Posted by: Alex Russell | June 09, 2010 at 01:49 PM
I think Andrew McCarthy suffers from the bile fed to him at a young age by his father Charlie
More his uncle Joe.
Posted by: Mike Schilling | June 09, 2010 at 02:15 PM
As an aside, Eric -- thanks for the post title. I've spend the last two days hearing in my head The Band's Richard Manuel singing "Tears of Rage".
(There are some recordings one no longer needs to own, as the sounds are permanently graved in the mind.)
Posted by: joel hanes | June 09, 2010 at 02:21 PM
Yeah, I've listened to it on ye olde ipod no less than thrice since I posted this piece.
FWIW, the ear viruses affect me at least as much as anyone else. Self inflicted wounds, of course, but inflicted nonetheless.
But yeah, that is a great song. From a great record. By a great band. Who are great.
Posted by: Eric Martin | June 09, 2010 at 02:24 PM
Why does John Thullen hate goats?
Posted by: xanax | June 09, 2010 at 02:44 PM
Thank you for this.
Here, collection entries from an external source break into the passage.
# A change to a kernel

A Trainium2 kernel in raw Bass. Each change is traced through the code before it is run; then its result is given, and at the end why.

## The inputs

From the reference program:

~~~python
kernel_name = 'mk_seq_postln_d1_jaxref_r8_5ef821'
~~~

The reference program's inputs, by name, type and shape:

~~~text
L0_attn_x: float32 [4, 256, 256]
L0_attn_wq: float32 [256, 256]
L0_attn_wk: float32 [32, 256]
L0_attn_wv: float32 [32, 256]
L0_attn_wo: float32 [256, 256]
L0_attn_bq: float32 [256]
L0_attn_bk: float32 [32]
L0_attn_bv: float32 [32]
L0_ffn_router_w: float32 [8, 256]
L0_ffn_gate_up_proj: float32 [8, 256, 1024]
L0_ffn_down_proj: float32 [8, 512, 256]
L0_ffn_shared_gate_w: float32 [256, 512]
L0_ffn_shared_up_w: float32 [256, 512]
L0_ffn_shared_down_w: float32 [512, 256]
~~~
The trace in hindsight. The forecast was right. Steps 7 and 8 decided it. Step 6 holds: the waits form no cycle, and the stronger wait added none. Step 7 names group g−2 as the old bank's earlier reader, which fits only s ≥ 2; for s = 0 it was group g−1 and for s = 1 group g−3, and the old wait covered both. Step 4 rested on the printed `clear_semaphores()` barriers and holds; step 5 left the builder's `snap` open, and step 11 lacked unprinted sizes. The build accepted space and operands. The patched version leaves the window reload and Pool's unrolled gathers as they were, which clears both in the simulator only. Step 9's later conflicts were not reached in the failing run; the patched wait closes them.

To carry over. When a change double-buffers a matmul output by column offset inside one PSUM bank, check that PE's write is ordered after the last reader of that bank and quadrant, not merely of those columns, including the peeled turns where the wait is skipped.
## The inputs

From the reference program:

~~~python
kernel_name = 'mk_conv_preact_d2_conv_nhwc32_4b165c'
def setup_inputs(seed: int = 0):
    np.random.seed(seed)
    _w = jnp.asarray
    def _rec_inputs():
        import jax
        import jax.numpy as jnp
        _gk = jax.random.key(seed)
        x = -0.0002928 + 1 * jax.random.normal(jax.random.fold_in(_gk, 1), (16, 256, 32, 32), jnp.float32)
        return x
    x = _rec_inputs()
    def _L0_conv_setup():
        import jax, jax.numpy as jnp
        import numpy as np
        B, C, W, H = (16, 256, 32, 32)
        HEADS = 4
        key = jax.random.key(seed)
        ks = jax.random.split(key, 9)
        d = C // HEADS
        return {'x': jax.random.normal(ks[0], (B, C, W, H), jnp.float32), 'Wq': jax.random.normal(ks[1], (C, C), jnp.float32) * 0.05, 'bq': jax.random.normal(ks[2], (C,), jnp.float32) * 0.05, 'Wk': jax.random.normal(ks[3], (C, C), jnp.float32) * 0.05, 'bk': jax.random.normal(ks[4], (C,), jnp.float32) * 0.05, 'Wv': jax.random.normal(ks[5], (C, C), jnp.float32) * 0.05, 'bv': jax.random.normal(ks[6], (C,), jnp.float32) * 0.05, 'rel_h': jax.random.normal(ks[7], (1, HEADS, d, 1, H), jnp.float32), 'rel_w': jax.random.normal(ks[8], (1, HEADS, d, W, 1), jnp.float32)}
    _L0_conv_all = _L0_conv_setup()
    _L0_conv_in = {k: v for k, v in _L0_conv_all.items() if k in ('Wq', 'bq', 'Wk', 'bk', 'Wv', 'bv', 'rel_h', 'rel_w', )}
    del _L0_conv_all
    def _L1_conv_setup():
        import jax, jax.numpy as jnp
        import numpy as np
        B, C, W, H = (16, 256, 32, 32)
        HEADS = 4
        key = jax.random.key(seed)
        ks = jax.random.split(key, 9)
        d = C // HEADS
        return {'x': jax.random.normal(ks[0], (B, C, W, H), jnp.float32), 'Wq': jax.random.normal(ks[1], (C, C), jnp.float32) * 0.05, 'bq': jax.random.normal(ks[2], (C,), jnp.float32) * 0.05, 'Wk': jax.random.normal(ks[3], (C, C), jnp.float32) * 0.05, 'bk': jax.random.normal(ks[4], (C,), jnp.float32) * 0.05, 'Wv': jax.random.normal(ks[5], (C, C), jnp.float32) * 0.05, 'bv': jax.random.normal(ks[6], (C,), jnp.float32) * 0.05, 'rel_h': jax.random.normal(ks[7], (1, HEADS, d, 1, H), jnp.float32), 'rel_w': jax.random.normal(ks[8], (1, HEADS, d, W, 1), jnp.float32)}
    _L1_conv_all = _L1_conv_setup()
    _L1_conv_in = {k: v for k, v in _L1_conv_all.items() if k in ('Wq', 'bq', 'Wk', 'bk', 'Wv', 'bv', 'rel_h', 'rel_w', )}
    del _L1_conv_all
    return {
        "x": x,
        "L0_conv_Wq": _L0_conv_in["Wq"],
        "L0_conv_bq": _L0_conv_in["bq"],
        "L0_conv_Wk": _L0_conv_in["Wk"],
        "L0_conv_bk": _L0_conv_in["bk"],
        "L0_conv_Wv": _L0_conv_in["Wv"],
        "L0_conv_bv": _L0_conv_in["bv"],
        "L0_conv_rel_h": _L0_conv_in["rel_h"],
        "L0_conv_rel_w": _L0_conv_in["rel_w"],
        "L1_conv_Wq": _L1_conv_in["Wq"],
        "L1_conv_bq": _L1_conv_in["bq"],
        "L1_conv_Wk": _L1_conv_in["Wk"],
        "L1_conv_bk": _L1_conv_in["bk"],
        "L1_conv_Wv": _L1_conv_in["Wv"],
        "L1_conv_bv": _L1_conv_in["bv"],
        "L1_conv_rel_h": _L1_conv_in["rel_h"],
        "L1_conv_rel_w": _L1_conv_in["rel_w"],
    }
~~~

I've been following him for a while on NRO and he is as bad as it gets, but this book takes it to a whole new level.
Disgraceful.
Posted by: South Florida Lawyers | June 09, 2010 at 03:38 PM
When 40,000 unsold copies go back to the publisher, I hope they at least recycle the paper.
Oh, they'll sell. Right wing organizations buy these sorts of books by the truckload. One reason is to artificially jack up the sales figures on the best-seller lists.